Tumor sorpresa, Schwannoma lumbar

Autores

Pérez Vergara, Silvia Enguídanos Sánchez, Celia Torrecillas Serrano, Francisco Sáez Padilla, Elena

Centros de trabajo

Hospital Universitari i Politècnic La Fe, Valencia

  • ANAMNESIS

Mujer de 37 años, lumbalgia de 6 meses de evolución. A la exploración física apreciamos dolor en zona lumbar. Niega alteraciones en el control esfínteres. Sensibilidad conservada, sin déficits ni signos irritativos. El dolor le impide realizar las tareas diarias. En la RMN observamos una gran tumoración de vertiente derecha del canal espinal de L1 intradural-extramedular, compatible con Schwannoma, con invasión del cuerpo vertebral, que ocupa más del 50% del canal comprimiendo y desplazando el saco tecal (Figs. 1, 2). La imagen de TC revela osteolisis del cuerpo vertebral de L1 y del pedículo derecho, con signos radiológicos de no agresividad, apreciándose límites bien definidos y bordes esclerosos (Fig. 3). Ante dichos hallazgos ingresa en la Unidad de Raquis para estudio con biopsia percutánea guiada por TC, confirmando el diagnóstico de Schwannoma. Se programa para intervención quirúrgica con previa embolización. Bajo monitorización neurofisiológica, llevamos a cabo una toracolumbotomía derecha para corporectomía de L1, con colocación de un cilindro intersomático malla de Moss y soporte óseo. En segundo tiempo realizamos descompresión posterior mediante laminectomía más artrodesis T11-L3 instrumentada. Como única complicación reseñable presenta derrame pleural derecho, que se resuelve durante el ingreso. Tras dos años desde la intervención la paciente se encuentra libre de enfermedad, con controles clínico-radiológicos satisfactorios (Fig. 4).

  • DISCUSIÓN

Los tumores intradurales-extramedulares más frecuentes son los tumores de la vaina nerviosa, compuestos por schwannomas, neurofibromas y tumores malignos de la vaina nerviosa (1, 2).

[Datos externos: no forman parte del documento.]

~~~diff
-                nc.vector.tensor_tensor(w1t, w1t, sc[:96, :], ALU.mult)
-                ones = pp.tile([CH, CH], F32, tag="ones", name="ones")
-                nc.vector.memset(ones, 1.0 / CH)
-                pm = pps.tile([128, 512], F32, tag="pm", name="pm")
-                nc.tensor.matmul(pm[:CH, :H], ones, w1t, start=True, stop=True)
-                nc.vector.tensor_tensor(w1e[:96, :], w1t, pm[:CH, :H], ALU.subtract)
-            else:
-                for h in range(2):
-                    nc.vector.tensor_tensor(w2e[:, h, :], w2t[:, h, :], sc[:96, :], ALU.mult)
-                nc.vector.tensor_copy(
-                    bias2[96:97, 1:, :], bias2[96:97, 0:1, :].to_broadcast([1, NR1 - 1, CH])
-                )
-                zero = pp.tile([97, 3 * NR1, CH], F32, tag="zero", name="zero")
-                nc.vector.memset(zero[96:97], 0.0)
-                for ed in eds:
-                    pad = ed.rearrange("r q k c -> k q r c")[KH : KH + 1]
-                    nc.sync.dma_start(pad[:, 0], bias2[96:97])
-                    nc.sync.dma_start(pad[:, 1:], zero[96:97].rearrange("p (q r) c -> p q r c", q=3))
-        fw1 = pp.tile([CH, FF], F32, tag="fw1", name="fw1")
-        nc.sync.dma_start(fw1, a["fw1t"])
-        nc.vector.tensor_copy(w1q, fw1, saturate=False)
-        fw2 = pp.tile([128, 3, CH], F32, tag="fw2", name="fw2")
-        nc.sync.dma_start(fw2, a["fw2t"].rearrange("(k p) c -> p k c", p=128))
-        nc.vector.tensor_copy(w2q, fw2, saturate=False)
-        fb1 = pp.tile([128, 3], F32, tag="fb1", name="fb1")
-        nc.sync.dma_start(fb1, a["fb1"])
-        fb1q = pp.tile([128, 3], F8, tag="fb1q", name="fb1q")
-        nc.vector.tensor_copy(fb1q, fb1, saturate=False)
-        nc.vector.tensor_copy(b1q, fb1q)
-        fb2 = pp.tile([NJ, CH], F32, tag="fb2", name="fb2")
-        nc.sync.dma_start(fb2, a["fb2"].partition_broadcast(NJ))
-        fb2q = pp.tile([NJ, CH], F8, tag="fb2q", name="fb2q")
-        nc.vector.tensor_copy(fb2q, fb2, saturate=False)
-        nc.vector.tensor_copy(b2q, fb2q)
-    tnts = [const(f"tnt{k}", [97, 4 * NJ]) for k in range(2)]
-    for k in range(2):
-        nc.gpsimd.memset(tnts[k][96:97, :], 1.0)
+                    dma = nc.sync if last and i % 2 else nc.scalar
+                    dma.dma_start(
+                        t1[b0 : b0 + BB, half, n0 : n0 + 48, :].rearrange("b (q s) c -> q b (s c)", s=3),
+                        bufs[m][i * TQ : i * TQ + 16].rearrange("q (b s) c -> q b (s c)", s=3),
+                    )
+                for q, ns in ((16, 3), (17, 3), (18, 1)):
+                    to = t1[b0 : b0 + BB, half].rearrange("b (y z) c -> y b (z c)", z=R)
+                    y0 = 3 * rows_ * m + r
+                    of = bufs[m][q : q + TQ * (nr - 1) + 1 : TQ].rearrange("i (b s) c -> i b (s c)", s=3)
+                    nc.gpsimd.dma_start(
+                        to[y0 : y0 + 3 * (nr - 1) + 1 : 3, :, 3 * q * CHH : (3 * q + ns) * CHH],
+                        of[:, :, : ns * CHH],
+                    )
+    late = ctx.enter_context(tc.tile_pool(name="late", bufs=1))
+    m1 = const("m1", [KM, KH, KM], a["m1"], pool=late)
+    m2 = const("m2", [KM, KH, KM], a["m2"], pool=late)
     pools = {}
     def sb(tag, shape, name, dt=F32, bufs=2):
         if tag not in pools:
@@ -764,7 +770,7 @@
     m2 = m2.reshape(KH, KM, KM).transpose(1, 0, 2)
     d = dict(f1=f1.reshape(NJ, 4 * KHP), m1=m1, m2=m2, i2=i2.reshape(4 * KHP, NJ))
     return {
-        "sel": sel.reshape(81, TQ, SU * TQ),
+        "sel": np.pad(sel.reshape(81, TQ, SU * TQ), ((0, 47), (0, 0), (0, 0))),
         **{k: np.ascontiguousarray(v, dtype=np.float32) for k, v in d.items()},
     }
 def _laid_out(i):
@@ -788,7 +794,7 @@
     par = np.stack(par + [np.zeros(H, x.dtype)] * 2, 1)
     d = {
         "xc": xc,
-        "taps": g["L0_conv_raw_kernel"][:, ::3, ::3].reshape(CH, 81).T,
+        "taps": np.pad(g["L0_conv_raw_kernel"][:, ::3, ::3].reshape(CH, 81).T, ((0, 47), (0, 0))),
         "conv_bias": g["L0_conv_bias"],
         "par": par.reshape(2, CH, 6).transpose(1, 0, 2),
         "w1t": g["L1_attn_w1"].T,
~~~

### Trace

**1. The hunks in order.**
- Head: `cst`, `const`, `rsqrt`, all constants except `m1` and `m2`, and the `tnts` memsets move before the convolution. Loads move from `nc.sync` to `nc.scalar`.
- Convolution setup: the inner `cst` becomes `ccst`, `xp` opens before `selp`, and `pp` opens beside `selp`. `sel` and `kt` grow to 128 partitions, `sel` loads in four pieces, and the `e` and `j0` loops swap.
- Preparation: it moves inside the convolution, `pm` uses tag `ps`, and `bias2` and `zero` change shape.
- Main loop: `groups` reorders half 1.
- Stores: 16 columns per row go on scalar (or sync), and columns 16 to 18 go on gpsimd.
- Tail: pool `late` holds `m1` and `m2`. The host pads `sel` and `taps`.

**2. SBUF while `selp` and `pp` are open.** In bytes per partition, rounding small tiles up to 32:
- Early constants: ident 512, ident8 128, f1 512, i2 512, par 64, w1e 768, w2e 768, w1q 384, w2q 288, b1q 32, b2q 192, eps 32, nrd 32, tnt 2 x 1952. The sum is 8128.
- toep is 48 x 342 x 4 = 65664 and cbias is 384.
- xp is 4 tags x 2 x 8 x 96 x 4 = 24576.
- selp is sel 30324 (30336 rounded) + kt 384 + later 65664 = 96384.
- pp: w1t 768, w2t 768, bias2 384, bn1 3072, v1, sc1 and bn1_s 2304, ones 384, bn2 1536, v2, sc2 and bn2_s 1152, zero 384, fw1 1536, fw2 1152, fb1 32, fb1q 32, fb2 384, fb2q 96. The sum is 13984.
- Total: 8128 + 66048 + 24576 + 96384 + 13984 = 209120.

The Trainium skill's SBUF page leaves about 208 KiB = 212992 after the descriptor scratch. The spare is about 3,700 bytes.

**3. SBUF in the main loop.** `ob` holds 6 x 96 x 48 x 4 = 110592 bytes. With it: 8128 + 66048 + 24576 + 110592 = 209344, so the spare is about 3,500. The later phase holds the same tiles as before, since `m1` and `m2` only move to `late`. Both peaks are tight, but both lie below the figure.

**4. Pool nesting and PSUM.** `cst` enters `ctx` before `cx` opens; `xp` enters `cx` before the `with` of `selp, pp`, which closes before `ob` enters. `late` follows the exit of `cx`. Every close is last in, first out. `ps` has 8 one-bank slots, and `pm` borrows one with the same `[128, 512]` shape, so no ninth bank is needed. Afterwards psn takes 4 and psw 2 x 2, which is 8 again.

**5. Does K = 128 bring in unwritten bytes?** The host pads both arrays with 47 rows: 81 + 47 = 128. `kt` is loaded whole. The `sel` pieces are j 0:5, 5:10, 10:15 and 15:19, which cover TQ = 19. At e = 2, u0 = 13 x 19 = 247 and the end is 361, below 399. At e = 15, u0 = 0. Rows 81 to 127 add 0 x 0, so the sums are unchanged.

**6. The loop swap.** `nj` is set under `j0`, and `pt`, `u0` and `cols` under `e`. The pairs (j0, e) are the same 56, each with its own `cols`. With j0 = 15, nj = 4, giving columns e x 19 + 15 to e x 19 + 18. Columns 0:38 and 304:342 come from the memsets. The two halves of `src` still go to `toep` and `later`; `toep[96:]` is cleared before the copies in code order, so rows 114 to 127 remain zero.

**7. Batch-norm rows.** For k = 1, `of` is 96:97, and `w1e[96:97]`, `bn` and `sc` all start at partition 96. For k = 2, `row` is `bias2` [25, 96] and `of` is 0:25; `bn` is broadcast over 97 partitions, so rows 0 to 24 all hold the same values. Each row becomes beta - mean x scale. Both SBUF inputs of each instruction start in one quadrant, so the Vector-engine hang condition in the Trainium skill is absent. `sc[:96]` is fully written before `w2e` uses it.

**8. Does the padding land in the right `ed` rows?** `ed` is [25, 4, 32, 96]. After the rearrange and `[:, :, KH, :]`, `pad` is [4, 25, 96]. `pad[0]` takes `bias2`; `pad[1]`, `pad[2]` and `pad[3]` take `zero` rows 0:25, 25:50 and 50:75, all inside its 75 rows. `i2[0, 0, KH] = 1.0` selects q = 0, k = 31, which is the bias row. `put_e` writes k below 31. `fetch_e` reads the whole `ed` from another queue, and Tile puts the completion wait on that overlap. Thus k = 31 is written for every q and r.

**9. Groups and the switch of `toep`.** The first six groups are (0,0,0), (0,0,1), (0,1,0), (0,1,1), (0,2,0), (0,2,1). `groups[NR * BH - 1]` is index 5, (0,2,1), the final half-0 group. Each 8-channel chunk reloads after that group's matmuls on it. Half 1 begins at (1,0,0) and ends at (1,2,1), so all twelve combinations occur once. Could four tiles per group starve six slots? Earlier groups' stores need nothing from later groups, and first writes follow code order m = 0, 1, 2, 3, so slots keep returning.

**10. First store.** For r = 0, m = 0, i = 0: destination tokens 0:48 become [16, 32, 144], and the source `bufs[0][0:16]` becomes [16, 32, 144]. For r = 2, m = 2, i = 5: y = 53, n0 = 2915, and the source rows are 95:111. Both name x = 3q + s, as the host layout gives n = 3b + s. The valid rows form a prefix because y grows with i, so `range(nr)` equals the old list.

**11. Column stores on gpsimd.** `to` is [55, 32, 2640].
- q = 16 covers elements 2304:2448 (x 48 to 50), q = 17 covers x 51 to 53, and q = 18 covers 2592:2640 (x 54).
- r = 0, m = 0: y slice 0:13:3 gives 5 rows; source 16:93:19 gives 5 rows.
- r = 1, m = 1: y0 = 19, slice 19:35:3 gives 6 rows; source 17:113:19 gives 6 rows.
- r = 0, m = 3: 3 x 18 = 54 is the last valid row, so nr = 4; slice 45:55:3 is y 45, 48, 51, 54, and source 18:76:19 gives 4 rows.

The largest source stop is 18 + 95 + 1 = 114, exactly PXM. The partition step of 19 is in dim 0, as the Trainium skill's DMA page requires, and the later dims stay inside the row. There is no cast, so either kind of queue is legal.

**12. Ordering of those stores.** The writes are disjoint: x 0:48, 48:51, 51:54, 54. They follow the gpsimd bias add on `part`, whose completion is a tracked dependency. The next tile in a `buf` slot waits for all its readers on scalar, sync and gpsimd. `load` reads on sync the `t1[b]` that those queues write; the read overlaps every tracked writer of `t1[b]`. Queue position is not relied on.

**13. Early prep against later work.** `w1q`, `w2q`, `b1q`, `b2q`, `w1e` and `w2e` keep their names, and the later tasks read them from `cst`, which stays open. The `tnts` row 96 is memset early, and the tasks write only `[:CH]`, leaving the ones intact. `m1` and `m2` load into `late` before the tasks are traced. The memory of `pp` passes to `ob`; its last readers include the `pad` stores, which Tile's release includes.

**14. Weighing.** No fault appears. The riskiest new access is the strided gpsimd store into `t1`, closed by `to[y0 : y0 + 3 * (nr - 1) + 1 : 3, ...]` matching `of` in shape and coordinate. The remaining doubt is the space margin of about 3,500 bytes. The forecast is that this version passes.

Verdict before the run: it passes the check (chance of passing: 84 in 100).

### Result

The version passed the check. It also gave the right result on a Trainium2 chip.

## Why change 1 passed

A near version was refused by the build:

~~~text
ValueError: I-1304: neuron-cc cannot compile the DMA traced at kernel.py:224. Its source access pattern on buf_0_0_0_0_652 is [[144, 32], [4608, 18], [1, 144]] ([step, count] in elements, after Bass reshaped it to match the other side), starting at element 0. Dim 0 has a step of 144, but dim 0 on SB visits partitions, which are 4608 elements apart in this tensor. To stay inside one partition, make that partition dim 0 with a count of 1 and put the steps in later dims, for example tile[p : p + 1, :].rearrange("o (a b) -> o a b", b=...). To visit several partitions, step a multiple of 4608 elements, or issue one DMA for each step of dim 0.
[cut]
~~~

Los schwannomas espinales son tumores benignos de crecimiento lento que provienen de las células embrionarias de la cresta neural de los nervios periféricos. Dada su capacidad de expansión pueden aparecer síntomas neurológicos por compresión de estructuras vecinas. Como en nuestra paciente, estos tumores suelen aparecer entre la segunda y la quinta década de la vida sin predilección por sexos (3). Es más frecuente su aparición a nivel de los nervios craneales, siendo rara su localización a nivel espinal con pocos casos publicados (3, 4). Por este motivo es de interés mostrar el manejo y los resultados del tratamiento proporcionado a estos pacientes cuando hallamos un caso. Radiológicamente se muestran como lesiones expansivas hiperintensas en T2 con realce heterogéneo (2). El diagnóstico anatomopatológico es fundamental. El tratamiento de elección es la resección quirúrgica en bloque con márgenes amplios por riesgo de recidiva local, con esperanza de vida similar a la población general a largo plazo (5). La embolización arterial preoperatoria reduce el riesgo de sangrado (6).

  • BIBLIOGRAFÍA

1. Louis DN, Ohgaki H, Wiestler OD, Cavenee WK, Burger PC, Jouvet A et al. The 2007 WHO classification of tumours of the central nervous system. Acta Neuropathol (Berl). agosto de 2007; 114(2): 97-109.
2. De Verdelhan O, Haegelen C, Carsin-Nicol B, Riffaud L, Amlashi SFA, Brassier G et al. MR imaging features of spinal schwannomas and meningiomas. J Neuroradiol J Neuroradiol. enero de 2005; 32(1): 42-9.
3. López JAP, Cordero NEQ, Maeso IG, Días BE, Llerena RV, Fernández MJP. Schwannoma quístico lumbar: presentación de un caso.

4. Hernández González EH, Mosquera Betancourt G. Schwannoma lumbosacro gigante. Rev Cuba Ortop Traumatol. junio de 2017; 31(1): 82-91.
5. Seppälä MT, Haltia MJ, Sankila RJ, Jääskeläinen JE, Heiskanen O. Long-term outcome after removal of spinal schwannoma: a clinicopathological study of 187 cases. J Neurosurg. octubre de 1995; 83(4): 621-6.
6. Silva A, Villas C, Alfonso M, García E, Díaz de Rada P, Bilbao J. Embolización arterial selectiva de tumores del sacro. Rev Esp Cir Ortopédica Traumatol. 1 de marzo de 2006; 50(2): 132-6.